There are so few black men in early childhood education partly because of stereotypes that hold these men to be callous and not educators, says Curtis Valentine, one of the founders of Real Men Teach, a campaign that seeks to help schools recruit and retain male men. educators.
Valentine estimates that the group has partnered with several dozen schools across the country, primarily connecting Black male educators to opportunities and highlighting the work of outstanding educators, especially in early childhood education. The project grew out of Valentine's own sense that male educators are underappreciated and that, because they are relatively few, they can get lost in other people's projections of what it means to be both a teacher and a man. .
Overall, the work has underlined his belief that many more men would want to be teachers if they did not feel they had to sacrifice in the process.
“My only fear is that we are recruiting men for these spaces. And in some cases, their coworkers, especially women, unconsciously continue to protect this outdated view of what masculinity is for them,” Vantine says. That could prolong the caricatures, rather than giving men a chance to express themselves (through the way they wear their hair, their nails, their clothes, their appearance) in the classroom.
Inviting the whole person into teaching, particularly male and gender nonconforming students, requires giving them the space to be authentically themselves, Vantine says.

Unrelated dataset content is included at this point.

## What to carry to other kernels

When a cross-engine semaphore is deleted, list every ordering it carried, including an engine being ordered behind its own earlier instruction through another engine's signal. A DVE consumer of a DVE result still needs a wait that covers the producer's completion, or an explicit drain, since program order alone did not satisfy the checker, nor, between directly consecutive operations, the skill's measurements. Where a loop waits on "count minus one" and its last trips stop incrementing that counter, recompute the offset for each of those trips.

That has a benefit that will carry over to work and students, she adds.
Social thanks
For Jackson, the Fulton County teacher, part of his mission is to make sure students are socially polished. It's something that his own father instilled in him. When Jackson was a child, he says his father didn't allow him to use slang. That's why he makes sure students understand those social nuances, too:
“You can't say 'what?' if a teacher calls you by your name.”
“It's not 'yes, yes' or 'no'. It's 'No, sir' or 'Yes, ma'am'. .”
Jackson carries the weight of his influence every day.
“I feel sorry for the young people,” he says. “I have a lot of eyes on me, especially the young people who admire me. I have to lead by example. And I have to show them the way so that they can do the same when they are in my position.”
Will this finally push these students in the right direction?
It's something Jackson thinks about all the time: how to help students become educated, thoughtful, selfless men.
After all, he adds, “Isn't that the man the world needs?”